OpenCL 1.0: The Road to Pervasive GPU Computingby Derek Wilson on December 31, 2008 6:40 PM EST
- Posted in
Why is Parallel Computing Hard?
There are plenty of issues with parallel programming. Breaking up the problem is often the most important and complex step, especially when the parallelism is not obvious. As we are rooted in a world of sequential programming, conceptualizing the parallelization of tasks that lend themselves to sequential programming is tough. This can require not only the reworking of code, but redesigning the entire process of solving a problem.
Even in problems that lend themselves to parallelism, exploiting the parallelism can be tough. Even if you know the best and fastest algorithm for solving a data parallel problem, it isn't always possible to translate that to an efficient program. For instance, if I want to multiply two matrices with 100k x 100k dimentions, I can't just spawn all the threads I would need. If I were using POSIX threads to calculate one cell of the result matrix each, I would spend more time creating threads and allocating resources than actually doing the computation. I've got to take the resources I have and use them to the best of my ability. Though I can do matrix multiplication in parallel, I have to be careful about how I break up the problem and I can't exploit all the parallelism possible because of the tools I normally work with.

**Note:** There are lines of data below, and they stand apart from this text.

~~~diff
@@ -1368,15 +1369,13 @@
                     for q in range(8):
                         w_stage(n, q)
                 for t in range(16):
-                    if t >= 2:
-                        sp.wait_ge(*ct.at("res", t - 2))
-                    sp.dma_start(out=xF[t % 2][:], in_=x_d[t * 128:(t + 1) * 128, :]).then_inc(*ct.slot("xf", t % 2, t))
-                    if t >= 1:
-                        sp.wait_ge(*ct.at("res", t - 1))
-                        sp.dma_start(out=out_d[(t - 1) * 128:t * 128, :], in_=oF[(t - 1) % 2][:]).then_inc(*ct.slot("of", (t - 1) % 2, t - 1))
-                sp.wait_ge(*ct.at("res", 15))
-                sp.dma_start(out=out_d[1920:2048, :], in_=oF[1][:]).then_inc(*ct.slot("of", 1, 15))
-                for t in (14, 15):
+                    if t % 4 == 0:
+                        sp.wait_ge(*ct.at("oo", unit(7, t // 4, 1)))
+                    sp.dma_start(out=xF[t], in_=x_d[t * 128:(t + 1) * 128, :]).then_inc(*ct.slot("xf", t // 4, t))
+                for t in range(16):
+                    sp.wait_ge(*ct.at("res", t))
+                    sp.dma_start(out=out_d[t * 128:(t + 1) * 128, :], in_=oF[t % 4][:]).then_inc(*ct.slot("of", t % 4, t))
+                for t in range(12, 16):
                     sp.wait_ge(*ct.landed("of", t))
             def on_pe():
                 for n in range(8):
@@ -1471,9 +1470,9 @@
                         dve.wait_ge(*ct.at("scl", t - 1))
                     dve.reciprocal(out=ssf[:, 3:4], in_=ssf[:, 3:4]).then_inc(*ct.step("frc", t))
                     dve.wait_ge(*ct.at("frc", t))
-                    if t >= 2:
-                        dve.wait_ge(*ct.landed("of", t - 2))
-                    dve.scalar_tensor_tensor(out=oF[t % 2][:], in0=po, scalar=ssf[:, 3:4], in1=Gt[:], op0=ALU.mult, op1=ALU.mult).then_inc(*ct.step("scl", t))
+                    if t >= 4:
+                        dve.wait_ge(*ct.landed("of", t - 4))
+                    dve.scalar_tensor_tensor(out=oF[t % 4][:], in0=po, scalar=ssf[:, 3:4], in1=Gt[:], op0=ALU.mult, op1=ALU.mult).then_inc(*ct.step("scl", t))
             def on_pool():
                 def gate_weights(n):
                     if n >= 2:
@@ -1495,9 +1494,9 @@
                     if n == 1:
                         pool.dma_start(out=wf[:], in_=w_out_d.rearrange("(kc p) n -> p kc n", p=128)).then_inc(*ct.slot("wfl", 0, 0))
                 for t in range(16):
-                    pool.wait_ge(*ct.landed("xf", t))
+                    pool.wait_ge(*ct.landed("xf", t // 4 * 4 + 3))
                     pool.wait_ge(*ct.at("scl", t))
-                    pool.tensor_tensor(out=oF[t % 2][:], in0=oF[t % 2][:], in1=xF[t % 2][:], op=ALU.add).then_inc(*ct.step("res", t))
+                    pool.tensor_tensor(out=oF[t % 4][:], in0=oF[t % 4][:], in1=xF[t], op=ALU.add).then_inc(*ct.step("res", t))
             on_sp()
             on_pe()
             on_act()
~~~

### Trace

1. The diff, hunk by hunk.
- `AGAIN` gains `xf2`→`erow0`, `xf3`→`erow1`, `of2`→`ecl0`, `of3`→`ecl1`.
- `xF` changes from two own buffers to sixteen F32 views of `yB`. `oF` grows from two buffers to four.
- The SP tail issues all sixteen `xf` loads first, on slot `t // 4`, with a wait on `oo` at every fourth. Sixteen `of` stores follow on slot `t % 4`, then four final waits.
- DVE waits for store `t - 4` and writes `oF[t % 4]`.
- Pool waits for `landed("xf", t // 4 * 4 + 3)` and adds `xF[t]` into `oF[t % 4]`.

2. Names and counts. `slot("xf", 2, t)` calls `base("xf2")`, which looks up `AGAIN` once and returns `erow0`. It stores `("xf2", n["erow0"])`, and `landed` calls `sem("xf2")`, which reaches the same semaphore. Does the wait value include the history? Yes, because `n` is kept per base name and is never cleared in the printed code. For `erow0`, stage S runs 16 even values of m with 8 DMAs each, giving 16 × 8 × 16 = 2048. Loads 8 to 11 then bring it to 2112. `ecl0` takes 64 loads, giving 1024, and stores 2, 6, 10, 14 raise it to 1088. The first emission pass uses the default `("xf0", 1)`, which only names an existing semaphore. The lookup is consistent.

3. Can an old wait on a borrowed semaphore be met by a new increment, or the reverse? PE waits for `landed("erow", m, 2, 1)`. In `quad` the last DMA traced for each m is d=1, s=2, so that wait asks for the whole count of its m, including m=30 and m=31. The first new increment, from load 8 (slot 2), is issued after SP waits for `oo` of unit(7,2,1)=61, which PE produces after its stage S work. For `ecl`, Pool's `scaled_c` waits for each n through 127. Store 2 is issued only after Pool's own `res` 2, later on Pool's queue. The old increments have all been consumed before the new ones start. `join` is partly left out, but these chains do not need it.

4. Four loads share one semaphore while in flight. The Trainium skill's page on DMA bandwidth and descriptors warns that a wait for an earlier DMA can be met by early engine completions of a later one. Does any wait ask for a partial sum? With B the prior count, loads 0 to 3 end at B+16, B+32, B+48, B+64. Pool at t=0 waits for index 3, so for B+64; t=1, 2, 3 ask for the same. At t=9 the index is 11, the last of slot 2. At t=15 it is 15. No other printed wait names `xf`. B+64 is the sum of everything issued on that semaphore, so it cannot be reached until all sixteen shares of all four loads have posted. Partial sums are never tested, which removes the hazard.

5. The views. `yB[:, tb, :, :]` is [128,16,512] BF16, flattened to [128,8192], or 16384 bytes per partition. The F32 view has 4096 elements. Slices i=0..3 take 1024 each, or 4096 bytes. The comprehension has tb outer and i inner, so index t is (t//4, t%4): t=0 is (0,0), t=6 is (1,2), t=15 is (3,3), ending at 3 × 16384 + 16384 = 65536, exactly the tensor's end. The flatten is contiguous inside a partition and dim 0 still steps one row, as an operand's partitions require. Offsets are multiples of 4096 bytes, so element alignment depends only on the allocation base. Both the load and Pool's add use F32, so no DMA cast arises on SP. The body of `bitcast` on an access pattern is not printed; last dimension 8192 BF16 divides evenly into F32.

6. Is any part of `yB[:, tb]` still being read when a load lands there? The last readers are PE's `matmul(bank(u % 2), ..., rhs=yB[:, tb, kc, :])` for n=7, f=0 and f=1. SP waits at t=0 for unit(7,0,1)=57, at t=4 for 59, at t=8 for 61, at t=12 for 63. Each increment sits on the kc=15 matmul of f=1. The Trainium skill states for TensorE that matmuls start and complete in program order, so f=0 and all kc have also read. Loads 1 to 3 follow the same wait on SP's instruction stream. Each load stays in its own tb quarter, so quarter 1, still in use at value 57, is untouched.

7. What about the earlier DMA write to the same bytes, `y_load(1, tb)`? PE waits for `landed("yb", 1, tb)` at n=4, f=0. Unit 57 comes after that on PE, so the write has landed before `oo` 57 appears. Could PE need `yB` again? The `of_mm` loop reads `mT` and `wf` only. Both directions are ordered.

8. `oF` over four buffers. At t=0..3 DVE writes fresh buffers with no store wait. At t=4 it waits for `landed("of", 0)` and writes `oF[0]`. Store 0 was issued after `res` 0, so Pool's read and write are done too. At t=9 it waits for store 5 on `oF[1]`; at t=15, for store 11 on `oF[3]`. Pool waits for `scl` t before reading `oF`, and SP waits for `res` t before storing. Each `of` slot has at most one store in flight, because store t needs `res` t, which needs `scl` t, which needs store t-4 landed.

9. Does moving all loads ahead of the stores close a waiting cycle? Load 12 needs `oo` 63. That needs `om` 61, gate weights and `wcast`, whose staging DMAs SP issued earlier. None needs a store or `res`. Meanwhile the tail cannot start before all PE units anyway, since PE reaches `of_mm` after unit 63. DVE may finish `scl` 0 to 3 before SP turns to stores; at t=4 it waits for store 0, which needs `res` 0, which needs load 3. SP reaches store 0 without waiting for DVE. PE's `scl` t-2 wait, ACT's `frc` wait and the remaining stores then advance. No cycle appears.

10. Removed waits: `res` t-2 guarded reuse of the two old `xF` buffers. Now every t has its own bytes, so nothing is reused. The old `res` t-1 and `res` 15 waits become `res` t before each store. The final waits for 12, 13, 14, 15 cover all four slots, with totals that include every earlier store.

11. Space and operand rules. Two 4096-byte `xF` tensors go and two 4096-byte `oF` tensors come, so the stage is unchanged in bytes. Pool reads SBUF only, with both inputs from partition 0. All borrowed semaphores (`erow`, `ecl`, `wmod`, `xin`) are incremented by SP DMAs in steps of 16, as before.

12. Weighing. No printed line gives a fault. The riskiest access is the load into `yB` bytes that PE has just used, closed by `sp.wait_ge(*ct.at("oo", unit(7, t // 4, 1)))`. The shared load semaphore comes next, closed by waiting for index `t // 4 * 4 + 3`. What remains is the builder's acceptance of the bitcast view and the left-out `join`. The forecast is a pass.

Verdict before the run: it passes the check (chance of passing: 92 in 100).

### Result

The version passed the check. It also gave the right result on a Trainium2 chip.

We are also limited in terms of hardware resources. With only a few processors available for general purpose programming, even if the software overhead weren't an issue we couldn't actually get any speed up from parallelizing beyond a certain point. This not only means that we can't exploit tons of parallelism even if the algorithm lends itself to it and this discourages programmers from thinking in terms of parallelism.
How Does OpenCL Help?
What if we had not only a pool of hardware resources hundreds wide that could handle thousands of threads in flight at a time with no software overhead? Well, we do: it's called a GPU. And if we could use the GPU for processing, then we could spawn a bunch of threads and really chew through the matrix multiplication we talked about earlier (or whatever). We might still have to be concerned about how many hardware resources we have in order to best map the problem to the specific device in the system. And we still have the problem of actually spawning, managing and running threads on the GPU hardware.
But what if we could write a special function, called a kernel, that can instantly be spawned hundreds or thousands or millions of times and run on different data all without needing to handle creating and managing all the threads ourselves. And what if we didn't need to worry about how to break up our problem and left actually determining how to handle allocating threads to the runtime? Well, now we have a solution: that's OpenCL.
The GPU is the vehicle for exploiting data parallelism. But before now our vehicle has run like a train on a track called real-time 3D graphics acceleration. OpenCL removes the track and the limitations and builds in a steering wheel developers can use to take the GPU (and other parallel devices) anywhere a programmer can imagine.